FAQ: What Is a Worthless Security and What Does a Write‑Off Mean?
From time to time, investors may notice that certain securities in their accounts are marked as having no value. This can raise questions about what exactly happened, whether the shares were sold, and what it means for their investment.
Below, we break down the key concepts behind “worthless securities” and write‑offs, and what they mean for your account.
Updated May 4, 2026
What is a “worthless security”?
A worthless security is a stock or other investment that no longer has any market value. This typically happens when a company goes through events such as bankruptcy, liquidation, or permanent business failure and there is no longer an active market for its shares.
Under FINRA rules, a security is considered worthless when it has no known market value and has been publicly identified as such.
Does “worthless” mean the shares disappeared from my account?
No. Your shares did not disappear or get sold.
When a security is deemed worthless, it means the shares are still yours, but they are assessed as having $0 value.
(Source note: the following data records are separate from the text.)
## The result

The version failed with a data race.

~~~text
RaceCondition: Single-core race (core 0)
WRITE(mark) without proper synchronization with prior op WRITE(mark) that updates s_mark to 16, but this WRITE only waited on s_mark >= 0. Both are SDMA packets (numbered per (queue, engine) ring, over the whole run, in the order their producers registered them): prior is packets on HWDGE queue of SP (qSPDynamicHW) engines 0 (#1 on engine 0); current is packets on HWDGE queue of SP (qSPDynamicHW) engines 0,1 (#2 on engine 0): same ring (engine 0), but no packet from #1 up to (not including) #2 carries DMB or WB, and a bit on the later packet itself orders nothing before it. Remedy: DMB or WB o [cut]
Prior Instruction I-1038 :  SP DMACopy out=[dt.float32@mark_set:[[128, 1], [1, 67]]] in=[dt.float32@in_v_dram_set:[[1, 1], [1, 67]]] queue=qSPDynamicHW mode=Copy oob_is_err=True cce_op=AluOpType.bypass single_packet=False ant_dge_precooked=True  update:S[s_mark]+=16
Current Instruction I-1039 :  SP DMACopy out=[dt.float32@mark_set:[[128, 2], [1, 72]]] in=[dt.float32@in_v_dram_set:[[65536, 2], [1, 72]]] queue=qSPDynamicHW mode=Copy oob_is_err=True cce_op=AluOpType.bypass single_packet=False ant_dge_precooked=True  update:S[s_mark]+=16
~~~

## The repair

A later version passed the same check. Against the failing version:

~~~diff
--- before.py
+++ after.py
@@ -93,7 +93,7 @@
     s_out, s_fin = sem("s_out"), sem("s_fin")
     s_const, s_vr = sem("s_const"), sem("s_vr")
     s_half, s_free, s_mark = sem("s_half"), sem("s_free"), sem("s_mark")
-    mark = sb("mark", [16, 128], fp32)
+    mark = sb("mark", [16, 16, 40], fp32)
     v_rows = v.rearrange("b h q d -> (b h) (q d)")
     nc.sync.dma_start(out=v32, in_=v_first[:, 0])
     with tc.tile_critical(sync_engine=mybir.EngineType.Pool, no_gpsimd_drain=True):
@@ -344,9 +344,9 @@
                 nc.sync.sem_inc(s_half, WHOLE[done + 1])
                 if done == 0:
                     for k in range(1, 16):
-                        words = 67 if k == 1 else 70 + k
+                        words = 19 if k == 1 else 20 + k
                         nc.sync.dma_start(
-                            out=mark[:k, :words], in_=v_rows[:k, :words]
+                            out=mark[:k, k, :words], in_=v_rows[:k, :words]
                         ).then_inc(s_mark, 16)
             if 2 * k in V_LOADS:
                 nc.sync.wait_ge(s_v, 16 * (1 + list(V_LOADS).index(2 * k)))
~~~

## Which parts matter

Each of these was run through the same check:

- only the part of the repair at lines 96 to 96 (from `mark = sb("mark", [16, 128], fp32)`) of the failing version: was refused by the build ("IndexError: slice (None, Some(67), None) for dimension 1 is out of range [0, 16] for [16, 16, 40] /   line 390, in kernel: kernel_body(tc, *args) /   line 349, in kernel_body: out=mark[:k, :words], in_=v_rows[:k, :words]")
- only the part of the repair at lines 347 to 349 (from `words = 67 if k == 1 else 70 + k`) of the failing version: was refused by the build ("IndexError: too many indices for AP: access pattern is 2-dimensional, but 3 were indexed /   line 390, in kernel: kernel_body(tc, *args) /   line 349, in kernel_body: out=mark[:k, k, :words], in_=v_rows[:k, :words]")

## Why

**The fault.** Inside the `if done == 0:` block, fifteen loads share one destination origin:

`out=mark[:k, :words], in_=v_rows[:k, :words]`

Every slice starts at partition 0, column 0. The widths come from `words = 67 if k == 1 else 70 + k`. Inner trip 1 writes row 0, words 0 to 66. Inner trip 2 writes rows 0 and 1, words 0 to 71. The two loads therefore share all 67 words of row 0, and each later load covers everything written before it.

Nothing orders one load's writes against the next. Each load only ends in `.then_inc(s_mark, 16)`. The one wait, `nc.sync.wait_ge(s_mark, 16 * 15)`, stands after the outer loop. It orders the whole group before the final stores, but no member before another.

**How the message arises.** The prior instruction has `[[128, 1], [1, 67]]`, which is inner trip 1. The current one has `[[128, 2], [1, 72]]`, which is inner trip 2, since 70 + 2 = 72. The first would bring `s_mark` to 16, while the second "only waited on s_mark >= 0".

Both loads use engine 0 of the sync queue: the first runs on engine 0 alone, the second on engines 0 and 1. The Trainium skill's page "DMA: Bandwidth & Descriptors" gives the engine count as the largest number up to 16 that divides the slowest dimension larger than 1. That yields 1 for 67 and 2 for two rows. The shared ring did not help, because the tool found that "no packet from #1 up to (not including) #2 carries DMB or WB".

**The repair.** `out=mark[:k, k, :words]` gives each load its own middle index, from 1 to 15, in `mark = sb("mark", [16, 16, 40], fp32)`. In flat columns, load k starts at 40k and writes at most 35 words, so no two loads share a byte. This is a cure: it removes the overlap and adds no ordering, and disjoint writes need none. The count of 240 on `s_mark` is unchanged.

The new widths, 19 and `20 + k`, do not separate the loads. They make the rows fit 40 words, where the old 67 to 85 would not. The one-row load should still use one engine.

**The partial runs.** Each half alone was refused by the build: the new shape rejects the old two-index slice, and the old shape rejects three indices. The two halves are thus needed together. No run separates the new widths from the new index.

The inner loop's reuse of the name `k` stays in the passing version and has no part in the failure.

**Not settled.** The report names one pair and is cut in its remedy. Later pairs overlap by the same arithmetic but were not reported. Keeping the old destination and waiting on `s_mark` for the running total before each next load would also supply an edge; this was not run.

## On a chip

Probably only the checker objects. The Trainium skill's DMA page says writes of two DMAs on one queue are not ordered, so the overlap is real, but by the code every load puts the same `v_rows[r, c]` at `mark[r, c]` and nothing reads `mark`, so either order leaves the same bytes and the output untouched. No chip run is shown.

The write‑off is an accounting and reporting action, not a sale.
Why would a broker or clearing firm mark a security as worthless?
Brokers and clearing firms rely on publicly available information—such as exchange notices, issuer announcements, or regulatory actions—to determine when a security has no remaining trading value.
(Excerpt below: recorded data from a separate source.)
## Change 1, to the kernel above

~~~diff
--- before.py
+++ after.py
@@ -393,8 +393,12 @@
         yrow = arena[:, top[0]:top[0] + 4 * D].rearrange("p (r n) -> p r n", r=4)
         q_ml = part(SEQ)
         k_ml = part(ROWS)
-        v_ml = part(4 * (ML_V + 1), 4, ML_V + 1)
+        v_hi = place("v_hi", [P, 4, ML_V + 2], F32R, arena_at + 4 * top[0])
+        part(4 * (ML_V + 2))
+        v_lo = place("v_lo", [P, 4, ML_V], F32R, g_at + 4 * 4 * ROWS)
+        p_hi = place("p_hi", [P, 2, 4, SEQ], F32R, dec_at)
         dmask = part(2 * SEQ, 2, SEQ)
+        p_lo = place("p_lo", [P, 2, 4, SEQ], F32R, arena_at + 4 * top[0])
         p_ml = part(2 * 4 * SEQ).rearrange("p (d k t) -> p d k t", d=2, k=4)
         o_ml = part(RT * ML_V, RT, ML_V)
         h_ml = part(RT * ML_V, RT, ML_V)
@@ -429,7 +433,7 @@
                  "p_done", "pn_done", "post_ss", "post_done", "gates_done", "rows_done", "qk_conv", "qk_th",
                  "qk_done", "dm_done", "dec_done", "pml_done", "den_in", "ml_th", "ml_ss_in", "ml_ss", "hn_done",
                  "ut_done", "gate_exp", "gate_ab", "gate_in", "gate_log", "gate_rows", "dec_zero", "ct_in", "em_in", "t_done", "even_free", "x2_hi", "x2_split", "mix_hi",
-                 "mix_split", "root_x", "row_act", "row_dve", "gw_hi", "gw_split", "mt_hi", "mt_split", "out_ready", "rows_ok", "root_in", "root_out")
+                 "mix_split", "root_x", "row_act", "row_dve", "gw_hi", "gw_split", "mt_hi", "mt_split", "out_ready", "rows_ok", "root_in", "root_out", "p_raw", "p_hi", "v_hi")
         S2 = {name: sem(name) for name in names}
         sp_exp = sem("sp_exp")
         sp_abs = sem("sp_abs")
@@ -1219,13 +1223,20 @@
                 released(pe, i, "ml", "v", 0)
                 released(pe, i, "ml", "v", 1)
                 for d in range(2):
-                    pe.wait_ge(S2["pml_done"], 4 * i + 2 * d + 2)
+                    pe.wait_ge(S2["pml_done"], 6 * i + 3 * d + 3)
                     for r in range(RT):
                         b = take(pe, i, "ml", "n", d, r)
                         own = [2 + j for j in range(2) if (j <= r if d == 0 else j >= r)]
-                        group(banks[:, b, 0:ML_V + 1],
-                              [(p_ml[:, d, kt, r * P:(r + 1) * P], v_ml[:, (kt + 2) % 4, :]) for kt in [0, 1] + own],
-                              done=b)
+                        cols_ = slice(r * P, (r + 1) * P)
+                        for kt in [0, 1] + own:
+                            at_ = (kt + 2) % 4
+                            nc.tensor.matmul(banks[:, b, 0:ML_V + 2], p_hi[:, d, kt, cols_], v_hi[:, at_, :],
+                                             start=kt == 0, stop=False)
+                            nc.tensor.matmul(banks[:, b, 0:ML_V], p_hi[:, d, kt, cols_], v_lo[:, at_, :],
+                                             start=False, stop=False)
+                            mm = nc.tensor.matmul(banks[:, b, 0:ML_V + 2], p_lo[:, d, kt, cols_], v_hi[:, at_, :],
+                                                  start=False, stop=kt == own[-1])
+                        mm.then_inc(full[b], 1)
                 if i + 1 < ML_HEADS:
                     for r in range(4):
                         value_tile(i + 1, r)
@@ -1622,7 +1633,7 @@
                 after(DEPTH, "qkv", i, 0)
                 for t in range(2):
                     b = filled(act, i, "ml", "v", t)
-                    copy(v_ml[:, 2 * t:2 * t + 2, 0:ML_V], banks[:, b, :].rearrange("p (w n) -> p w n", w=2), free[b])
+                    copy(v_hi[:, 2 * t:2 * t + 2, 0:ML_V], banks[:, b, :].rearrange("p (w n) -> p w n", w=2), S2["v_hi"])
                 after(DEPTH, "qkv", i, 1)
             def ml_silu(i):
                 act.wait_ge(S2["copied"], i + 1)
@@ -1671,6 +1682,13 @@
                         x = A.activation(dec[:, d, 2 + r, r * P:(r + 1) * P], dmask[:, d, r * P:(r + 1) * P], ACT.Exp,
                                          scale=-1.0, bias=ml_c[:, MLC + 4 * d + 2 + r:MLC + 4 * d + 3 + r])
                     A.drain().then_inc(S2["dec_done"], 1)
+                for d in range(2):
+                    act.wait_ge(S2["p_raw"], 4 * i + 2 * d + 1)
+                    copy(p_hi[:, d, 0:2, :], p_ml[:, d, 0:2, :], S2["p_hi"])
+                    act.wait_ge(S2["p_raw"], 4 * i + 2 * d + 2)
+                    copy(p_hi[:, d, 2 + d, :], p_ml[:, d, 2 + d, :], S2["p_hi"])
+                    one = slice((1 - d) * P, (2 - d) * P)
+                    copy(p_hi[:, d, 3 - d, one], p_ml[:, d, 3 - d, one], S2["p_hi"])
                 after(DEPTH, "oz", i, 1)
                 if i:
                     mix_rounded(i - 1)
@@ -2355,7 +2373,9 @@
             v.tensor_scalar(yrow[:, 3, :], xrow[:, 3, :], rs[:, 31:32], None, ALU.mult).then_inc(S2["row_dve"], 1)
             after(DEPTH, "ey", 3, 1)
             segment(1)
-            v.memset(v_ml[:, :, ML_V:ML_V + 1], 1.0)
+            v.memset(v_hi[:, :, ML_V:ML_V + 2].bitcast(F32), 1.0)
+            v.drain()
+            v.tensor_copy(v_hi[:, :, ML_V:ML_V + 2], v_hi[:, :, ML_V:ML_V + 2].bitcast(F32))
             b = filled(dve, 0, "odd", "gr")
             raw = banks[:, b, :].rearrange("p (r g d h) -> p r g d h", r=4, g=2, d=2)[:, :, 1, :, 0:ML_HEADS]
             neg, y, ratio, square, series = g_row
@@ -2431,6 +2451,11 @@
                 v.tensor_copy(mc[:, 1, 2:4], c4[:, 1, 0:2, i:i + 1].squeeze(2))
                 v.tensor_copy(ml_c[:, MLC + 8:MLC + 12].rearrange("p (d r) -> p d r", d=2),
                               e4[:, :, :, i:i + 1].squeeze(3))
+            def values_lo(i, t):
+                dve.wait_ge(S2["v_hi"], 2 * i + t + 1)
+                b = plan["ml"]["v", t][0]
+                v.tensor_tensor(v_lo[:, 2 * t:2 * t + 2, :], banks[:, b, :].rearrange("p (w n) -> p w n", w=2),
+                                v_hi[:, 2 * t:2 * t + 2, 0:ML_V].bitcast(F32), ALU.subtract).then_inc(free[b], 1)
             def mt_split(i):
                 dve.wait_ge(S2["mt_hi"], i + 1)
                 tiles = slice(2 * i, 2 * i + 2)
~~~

FINRA’s Uniform Practice Code allows securities to be formally treated as worthless once they are publicly disclosed as having no known market value.
What does “write‑off” mean in simple terms?
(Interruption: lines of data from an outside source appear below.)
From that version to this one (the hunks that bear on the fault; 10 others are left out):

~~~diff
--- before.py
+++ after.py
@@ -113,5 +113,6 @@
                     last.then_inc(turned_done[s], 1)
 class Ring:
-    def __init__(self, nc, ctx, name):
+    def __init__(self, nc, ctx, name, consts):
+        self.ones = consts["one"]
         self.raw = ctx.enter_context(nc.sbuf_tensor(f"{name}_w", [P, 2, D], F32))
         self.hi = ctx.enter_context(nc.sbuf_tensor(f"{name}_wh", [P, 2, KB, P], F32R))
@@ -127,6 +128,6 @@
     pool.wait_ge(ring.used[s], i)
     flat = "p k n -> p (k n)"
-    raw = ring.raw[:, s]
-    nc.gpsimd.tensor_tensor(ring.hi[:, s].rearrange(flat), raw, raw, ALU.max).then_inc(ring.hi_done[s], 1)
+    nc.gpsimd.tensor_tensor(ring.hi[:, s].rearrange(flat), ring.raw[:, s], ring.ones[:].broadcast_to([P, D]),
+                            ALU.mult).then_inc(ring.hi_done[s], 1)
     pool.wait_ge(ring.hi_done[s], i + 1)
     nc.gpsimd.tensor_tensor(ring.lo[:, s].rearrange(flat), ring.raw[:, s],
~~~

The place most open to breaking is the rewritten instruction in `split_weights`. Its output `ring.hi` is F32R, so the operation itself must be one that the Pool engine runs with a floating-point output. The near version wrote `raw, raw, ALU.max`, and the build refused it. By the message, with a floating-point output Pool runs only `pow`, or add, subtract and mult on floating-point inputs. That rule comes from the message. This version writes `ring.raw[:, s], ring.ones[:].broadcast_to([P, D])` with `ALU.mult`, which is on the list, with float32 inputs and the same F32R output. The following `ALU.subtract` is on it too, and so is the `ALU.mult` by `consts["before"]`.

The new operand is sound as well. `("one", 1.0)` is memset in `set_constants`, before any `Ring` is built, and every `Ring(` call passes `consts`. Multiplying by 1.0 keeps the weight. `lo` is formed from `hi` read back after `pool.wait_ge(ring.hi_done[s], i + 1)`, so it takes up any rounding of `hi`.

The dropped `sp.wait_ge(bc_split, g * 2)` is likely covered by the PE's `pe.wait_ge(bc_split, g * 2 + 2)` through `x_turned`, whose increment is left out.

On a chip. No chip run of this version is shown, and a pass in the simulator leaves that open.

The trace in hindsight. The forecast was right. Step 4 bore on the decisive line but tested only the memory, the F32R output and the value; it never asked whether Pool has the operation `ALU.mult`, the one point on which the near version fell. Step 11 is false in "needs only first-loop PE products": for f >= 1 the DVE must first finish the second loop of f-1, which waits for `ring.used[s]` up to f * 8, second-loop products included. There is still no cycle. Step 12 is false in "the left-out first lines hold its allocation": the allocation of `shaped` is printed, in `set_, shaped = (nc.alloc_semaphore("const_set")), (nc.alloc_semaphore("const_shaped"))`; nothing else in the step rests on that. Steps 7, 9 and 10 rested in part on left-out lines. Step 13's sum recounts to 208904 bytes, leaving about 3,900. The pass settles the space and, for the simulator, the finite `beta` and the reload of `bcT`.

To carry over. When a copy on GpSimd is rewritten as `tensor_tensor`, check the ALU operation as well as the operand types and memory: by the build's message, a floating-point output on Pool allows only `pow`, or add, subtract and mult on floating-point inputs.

A write‑off means the investment is removed from active valuation in your account and recorded at $0.
This helps keep your account accurate and prevents confusion from showing a position that can no longer be traded or priced.
Importantly:
- The write‑off does not mean the broker sold your shares
- It does not create cash
- It is not a recovery or reimbursement
How does DriveWealth handle worthless securities?
As part of its standard clearing and account maintenance process, DriveWealth periodically reviews securities across accounts and processes write‑offs for securities that have been deemed worthless based on available market and regulatory information.
These reviews are performed on a recurring basis (typically monthly) to ensure accounts accurately reflect securities that no longer have market value.
This write‑off process is administrative and does not change ownership of the shares
Can a worthless security ever regain value?
In rare cases, corporate actions such as restructurings or legal recoveries may create future value. However, once a security is deemed worthless, there is no expectation of recovery, and trading is typically no longer possible.
If a valid recovery event occurs, brokers rely on official corporate actions or clearing notifications to determine next steps.
Does a worthless security affect my taxes?
Potentially. Under IRS rules, a worthless security is generally treated as if it were sold for $0 on the last day of the year in which it became worthless. This may allow investors to claim a capital loss, depending on individual circumstances.
Inter Securities does not provide tax advice. Investors are encouraged to consult a qualified tax adviser or accountant to understand how a worthless security may affect their personal tax filings.